Before 1963, when national vaccination programs began, the U.S. suffered around 400 deaths and 48,000 hospitalizations a year due to measles, according to the federal Centers for Disease Control. It remains a global scourge: the U.N. estimates that it killed 110,000 people worldwide in 2017, with cases increasing since then.
On Wednesday the Centers for Disease Control said that 695 measles cases had been reported in 22 states already this year. That is more cases than the county has seen in any total year since 2000, when measles was officially declared to have been eradicated from the United States following decades of vaccination programs.
The new outbreaks are driven largely by people avoiding vaccines for various reasons, fueled by misinformation about the safety and effectiveness of the medication. Vaccines harness the body’s natural immune system to fight off pathogens.
Most measles outbreaks in the U.S. have occurred in small communities that shun vaccination for philosophical or religious reasons. In New York City the problem has become so serious that a public health emergency was declared and vaccinations are becoming mandatory in parts of Brooklyn.

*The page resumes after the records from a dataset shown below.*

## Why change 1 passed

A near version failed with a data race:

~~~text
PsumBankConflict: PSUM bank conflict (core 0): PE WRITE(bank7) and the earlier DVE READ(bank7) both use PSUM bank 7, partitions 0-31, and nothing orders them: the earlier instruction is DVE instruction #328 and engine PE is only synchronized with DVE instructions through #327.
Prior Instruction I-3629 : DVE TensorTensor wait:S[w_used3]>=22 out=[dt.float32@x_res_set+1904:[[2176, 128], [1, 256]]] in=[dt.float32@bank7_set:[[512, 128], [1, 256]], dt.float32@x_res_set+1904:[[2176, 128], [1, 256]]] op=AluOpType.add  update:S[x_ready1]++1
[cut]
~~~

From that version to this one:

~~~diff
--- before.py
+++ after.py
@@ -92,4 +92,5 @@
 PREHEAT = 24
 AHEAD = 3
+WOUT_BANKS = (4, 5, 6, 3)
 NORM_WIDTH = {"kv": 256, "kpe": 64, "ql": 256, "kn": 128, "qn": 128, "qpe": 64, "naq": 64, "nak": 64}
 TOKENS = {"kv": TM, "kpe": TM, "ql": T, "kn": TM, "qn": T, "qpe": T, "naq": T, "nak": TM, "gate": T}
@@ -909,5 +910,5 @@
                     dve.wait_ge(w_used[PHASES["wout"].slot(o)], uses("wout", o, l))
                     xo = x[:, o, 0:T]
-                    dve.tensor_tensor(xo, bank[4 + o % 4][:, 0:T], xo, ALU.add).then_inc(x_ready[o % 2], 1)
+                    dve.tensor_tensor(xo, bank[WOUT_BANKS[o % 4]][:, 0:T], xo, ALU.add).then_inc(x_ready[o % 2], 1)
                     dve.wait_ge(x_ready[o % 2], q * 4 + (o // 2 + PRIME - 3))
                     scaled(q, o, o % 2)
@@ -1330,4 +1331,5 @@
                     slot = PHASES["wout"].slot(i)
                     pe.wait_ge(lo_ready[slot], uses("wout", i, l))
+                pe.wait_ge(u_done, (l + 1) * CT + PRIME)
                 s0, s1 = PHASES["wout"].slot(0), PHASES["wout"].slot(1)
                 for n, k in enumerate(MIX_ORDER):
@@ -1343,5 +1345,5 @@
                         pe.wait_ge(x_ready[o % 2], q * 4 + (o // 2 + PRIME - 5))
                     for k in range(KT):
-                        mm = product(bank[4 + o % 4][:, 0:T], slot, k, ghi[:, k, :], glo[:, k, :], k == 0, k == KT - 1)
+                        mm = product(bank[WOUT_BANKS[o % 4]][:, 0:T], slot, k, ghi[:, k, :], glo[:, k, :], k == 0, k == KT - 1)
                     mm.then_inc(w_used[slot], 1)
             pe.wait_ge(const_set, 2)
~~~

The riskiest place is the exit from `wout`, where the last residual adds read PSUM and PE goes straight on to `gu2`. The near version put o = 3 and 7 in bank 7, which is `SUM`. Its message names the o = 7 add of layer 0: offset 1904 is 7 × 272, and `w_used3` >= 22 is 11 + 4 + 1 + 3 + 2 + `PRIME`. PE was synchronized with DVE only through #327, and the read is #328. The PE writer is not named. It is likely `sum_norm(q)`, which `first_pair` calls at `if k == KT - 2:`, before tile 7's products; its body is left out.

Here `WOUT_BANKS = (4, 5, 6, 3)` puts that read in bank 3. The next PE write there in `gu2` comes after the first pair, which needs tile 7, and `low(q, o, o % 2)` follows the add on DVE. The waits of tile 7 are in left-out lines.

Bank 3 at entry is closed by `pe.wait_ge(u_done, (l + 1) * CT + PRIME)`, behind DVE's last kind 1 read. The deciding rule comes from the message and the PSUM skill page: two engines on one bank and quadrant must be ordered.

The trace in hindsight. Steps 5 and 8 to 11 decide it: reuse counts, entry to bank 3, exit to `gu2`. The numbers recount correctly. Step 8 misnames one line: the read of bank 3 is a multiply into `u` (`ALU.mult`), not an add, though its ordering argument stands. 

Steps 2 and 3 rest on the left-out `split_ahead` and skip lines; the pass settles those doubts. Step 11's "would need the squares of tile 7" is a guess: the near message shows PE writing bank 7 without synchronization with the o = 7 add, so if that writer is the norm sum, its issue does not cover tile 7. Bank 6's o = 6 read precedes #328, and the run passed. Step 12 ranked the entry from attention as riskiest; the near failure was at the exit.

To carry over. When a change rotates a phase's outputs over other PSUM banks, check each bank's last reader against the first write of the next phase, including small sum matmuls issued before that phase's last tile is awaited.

“One challenge with measles is the fact that we have a whole generation, multiple generations, of medical professionals who have never clinically seen measles,” said McCord. He is among them: McCord said he has never seen a case of measles in a patient since he began practicing in 2000.

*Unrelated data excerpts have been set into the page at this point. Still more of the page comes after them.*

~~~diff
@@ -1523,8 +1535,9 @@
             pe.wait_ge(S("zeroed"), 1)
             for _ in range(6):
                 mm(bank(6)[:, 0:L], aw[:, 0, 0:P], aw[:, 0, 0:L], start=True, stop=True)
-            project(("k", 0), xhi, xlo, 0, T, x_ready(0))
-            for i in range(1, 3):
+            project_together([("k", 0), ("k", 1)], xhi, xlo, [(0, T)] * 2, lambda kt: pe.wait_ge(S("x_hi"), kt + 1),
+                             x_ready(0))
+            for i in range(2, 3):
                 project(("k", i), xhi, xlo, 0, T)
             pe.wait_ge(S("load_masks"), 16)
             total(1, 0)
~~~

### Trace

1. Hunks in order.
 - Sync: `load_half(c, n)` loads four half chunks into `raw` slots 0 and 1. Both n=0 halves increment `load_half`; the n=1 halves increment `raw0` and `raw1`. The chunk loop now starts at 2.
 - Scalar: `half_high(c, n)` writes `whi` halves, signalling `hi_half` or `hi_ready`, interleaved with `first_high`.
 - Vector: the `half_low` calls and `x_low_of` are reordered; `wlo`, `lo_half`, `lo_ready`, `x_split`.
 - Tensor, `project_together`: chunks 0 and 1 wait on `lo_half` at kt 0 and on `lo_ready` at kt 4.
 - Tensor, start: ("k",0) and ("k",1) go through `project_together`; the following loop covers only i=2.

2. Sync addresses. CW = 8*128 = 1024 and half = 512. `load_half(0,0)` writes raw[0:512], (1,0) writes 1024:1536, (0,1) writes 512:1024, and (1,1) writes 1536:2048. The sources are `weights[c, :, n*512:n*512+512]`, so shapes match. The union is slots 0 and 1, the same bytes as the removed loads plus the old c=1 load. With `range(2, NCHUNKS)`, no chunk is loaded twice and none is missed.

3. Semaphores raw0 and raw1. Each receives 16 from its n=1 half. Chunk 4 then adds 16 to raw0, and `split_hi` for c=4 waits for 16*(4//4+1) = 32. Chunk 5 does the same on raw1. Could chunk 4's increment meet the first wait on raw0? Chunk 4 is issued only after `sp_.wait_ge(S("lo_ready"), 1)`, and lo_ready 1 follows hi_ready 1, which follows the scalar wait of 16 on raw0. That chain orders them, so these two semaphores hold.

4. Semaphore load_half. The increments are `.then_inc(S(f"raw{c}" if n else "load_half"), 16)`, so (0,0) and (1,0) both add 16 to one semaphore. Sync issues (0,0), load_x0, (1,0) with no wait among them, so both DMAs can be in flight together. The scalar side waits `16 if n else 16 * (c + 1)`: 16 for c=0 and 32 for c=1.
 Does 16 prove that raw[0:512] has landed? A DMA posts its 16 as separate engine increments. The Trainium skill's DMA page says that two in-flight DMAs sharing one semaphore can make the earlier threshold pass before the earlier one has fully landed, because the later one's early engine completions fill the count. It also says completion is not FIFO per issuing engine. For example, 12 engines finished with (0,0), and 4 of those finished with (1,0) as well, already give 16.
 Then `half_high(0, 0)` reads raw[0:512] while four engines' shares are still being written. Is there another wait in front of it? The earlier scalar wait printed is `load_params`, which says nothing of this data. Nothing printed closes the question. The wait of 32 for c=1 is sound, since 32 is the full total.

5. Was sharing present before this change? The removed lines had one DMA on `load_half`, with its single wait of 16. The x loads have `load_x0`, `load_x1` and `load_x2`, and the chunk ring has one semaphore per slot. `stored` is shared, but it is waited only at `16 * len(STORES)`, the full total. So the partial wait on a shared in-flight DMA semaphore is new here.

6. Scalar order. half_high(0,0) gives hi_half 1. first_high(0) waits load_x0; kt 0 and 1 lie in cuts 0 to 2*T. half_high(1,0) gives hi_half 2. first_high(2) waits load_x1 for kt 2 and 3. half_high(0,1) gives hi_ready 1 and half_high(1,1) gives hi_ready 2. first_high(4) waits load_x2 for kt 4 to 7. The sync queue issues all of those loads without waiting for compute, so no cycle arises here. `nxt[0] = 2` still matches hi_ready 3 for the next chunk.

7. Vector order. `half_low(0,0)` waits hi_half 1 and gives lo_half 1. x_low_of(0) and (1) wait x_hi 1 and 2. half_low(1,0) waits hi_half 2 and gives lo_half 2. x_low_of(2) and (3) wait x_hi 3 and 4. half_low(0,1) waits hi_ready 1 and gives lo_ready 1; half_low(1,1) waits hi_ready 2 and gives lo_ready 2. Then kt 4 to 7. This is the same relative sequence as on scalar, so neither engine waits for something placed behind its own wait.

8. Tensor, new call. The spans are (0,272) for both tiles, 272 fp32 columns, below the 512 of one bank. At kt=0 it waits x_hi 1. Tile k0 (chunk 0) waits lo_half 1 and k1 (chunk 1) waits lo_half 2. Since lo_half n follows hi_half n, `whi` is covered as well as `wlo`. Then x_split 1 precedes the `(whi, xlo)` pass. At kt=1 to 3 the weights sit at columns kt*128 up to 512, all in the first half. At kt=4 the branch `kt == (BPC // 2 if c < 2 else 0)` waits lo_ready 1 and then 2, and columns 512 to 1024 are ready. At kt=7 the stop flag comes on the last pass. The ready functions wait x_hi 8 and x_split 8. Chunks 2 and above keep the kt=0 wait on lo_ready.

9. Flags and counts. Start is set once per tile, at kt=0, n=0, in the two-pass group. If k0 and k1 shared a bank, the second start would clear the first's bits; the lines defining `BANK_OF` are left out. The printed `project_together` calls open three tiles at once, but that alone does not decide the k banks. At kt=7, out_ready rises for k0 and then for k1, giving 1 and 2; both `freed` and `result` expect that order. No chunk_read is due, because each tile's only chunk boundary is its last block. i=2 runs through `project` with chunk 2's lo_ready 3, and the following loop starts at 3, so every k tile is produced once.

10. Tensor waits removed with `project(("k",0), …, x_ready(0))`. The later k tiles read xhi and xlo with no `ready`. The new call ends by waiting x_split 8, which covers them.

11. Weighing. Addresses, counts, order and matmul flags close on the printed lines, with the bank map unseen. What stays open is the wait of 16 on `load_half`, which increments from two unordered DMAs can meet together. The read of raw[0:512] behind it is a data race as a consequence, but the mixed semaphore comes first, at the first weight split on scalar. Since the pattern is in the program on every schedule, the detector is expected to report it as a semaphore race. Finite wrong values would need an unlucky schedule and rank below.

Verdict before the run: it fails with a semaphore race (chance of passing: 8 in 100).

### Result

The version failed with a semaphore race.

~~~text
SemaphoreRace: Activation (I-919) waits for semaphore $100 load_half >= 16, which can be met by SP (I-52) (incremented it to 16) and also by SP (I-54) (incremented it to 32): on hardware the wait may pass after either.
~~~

When people first get sick with measles the disease may not be obvious, as the distinctive rash only shows up later.
“It often presents as a fever, cough, runny nose, red, watery eyes – very non-specific symptoms,” said Dr. Chan.

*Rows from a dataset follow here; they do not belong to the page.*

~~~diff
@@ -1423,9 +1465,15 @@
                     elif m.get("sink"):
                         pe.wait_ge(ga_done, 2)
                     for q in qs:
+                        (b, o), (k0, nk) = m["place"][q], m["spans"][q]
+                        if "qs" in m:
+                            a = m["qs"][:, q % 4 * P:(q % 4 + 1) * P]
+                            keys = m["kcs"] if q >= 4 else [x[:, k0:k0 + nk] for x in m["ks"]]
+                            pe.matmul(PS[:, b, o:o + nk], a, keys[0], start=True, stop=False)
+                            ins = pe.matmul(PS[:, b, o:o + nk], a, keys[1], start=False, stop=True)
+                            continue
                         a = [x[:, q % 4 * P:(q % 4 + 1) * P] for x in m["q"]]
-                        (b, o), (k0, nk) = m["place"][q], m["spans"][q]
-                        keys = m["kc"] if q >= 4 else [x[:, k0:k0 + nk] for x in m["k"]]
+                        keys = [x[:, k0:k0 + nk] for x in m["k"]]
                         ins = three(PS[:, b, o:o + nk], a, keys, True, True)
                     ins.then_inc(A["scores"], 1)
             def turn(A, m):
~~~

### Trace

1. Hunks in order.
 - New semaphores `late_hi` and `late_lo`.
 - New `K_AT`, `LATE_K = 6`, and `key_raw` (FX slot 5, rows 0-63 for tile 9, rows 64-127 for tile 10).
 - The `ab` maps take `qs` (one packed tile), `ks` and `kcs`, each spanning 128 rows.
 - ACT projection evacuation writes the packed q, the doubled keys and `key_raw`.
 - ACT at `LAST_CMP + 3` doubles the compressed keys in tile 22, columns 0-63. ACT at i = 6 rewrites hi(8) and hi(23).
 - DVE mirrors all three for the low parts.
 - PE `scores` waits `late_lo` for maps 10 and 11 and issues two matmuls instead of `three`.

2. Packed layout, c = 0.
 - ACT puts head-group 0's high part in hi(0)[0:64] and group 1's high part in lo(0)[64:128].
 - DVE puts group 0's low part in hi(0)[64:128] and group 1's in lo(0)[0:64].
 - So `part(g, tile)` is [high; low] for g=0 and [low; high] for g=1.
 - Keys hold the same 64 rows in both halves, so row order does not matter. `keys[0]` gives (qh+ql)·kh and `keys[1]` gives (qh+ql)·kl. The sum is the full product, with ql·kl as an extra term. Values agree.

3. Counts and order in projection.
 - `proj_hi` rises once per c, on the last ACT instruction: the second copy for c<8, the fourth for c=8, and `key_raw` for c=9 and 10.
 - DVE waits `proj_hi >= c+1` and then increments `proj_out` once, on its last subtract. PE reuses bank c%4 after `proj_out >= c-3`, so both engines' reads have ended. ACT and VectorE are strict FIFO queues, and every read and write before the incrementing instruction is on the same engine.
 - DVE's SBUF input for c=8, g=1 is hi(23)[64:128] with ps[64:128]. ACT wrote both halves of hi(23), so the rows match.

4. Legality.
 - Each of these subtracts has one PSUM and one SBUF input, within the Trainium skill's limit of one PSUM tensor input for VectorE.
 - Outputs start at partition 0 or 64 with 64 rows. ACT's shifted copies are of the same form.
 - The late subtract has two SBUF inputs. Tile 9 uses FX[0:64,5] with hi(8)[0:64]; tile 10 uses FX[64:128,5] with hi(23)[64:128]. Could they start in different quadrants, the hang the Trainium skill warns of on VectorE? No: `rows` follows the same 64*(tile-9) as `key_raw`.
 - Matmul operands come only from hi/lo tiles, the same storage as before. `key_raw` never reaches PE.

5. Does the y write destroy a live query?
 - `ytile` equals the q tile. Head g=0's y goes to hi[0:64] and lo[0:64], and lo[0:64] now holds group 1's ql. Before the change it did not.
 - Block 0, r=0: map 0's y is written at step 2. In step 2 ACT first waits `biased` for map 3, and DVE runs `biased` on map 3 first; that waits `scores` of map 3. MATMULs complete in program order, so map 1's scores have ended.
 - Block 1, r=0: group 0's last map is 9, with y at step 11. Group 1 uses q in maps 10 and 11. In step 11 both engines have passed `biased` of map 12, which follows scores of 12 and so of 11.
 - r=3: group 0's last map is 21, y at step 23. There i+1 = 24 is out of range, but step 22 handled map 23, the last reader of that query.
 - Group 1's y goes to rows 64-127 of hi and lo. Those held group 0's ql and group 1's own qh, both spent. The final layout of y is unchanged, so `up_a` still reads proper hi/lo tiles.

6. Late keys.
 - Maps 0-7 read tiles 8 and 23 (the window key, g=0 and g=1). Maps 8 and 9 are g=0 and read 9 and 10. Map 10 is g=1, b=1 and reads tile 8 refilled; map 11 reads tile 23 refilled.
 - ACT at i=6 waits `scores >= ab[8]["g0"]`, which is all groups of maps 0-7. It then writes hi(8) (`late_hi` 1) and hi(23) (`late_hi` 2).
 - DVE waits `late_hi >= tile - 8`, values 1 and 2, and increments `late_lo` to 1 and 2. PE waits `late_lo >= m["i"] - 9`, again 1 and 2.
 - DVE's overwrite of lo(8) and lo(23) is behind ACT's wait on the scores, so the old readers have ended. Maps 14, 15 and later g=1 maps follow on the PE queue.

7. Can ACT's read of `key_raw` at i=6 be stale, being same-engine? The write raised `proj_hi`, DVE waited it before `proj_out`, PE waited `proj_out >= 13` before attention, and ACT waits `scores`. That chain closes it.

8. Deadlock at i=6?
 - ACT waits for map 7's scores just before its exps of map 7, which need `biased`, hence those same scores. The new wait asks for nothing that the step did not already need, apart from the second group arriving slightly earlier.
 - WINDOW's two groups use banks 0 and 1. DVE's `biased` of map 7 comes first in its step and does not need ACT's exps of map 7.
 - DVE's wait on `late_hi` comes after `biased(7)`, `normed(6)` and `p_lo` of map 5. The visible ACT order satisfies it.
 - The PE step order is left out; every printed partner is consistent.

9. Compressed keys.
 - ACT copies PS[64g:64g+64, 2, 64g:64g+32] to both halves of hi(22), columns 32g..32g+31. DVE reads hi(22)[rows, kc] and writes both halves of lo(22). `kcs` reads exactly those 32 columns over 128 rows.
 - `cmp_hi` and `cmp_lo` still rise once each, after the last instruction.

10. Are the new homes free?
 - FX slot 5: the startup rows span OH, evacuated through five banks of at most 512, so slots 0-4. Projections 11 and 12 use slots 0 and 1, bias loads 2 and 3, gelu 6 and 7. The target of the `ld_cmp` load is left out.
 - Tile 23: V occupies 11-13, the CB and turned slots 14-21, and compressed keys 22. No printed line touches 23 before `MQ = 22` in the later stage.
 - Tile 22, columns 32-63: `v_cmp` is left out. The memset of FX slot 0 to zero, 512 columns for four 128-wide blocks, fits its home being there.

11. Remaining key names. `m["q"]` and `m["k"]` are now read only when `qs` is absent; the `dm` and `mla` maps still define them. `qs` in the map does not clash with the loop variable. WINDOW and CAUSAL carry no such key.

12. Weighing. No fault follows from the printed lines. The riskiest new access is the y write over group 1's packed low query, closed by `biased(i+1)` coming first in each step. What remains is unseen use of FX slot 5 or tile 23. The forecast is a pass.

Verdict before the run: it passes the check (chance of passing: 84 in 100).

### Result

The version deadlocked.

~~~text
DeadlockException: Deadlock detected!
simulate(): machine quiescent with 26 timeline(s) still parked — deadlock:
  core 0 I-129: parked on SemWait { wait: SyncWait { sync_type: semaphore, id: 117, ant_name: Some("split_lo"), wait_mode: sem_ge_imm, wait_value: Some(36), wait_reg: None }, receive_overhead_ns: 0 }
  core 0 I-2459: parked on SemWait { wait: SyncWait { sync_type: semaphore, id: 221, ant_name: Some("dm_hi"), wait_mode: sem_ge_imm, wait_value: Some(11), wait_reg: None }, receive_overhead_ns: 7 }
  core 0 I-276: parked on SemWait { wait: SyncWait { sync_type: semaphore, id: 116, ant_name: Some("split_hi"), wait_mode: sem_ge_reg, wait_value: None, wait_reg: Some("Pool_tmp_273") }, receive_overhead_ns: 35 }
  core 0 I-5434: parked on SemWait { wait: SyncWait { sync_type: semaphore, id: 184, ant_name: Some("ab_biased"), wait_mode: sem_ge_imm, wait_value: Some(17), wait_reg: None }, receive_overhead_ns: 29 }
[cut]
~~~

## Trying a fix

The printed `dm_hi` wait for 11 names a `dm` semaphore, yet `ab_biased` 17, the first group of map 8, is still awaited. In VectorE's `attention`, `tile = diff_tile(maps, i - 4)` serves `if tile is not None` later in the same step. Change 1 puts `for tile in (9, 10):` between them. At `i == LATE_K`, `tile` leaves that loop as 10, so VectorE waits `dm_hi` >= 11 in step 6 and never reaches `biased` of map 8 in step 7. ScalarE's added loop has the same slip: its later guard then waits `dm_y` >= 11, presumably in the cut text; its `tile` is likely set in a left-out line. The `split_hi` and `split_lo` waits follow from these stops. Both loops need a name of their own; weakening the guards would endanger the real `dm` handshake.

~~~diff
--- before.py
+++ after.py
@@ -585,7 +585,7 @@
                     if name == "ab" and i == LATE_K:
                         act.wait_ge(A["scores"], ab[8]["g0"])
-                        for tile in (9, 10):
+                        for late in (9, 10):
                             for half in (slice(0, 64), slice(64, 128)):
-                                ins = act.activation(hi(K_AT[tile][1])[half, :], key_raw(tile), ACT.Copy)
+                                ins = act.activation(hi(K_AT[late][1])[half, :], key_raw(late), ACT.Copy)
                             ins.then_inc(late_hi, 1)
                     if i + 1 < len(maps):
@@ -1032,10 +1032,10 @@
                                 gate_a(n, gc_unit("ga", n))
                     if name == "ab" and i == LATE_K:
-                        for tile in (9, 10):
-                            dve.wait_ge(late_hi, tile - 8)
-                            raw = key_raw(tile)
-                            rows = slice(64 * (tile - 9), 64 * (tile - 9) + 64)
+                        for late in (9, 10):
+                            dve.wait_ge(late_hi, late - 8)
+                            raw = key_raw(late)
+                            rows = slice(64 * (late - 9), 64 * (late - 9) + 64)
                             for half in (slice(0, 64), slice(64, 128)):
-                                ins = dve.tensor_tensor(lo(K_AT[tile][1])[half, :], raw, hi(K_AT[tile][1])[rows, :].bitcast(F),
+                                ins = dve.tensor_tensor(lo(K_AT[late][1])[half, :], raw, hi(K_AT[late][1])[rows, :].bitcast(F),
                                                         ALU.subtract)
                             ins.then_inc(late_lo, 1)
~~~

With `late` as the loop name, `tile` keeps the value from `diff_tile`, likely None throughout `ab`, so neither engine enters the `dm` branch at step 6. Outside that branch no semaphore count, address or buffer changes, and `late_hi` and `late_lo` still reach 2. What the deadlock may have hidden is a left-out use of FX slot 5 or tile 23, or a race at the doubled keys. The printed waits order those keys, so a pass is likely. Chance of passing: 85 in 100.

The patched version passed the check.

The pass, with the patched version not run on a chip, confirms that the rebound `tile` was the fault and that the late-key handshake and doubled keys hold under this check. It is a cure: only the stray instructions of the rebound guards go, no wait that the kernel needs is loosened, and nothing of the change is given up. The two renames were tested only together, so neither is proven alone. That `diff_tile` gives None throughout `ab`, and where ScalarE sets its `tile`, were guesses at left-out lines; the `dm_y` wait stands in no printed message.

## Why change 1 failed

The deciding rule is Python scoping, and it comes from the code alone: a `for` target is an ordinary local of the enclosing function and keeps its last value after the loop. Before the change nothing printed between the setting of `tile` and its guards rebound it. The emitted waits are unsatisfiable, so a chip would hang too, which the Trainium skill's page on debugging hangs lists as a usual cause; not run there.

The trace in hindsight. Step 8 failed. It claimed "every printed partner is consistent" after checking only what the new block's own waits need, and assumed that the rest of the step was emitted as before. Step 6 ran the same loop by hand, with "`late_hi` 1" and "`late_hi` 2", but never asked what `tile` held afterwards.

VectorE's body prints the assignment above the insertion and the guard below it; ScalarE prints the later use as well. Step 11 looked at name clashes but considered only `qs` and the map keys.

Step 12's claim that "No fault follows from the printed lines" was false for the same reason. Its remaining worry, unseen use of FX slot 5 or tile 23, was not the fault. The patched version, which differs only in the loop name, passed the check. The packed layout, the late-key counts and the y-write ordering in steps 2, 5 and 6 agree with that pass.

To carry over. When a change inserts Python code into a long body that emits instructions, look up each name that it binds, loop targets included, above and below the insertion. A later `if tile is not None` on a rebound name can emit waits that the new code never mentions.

A nurse or doctor faced with a patient who has those symptoms must decide which of many possible causes to test for or treat. In New Hampshire, measles usually isn’t one of them.
“I might think maybe you have the flu, maybe you have strep throat … until you break out in a whole-body rash, when it will be detected,” said McCord. A patient with measles could “walk out the door without a diagnosis,” spreading the disease further.
“The important part here is reminding clinicians to keep measles on their list of possible diagnoses when they see somebody presenting comparable symptoms,” said Dr. Chan. “As they run through their mind the list of possible causes, measles need to be on that list. Clinicians need to ask more targeted questions – have you traveled recently? been in contact with anybody who might have the disease?”
Both doctors encouraged parents to have their children vaccinated and acknowledged the difficulty of convincing people who have decided that vaccines are unnecessary or even dangerous.
“A good number of folks who don’t vaccinate don’t necessarily have a lot of sound footing for their decision when I ask them. It’s not that they have done lots of research they can cite – a lot of times it’s just a feeling,” said McCord. “A lot of times folks will say ‘I don’t want to, I’ve heard bad things.’ You can spend all of a (clinical) visit talking to folks and get nothing else done.”
“You can make a personal decision not to take cholesterol-lowering drugs – you only affect yourself, indirectly affect your family if something happens. But if you decide not to vaccinate you become a vector of infection for multiple folks who can have significant if not catastrophic effects,” said McCord.
Measles is a reportable disease in New Hampshire and the rest of the U.S., meaning any diagnosis must be reported immediately to the state health department.
One good thing about measles: If you’ve ever had the vaccine, either in the package known as MMR or individually, or if you had the disease as a child then you don’t have to worry about getting it again.
“(The vaccine) is expected to produce lifelong immunity. There’s no need or recommendation … for a booster,” even for seniors who received the shot six or more decades earlier, said Dr. Benjamin Chan, the state epidemiologist.
People who don’t remember if they have been vaccinated or are otherwise unsure about whether they are protected from measles can get a test, known as a titer, for most health clinics or doctors. It will determine whether they have the antibodies needed to fight off the measles virus.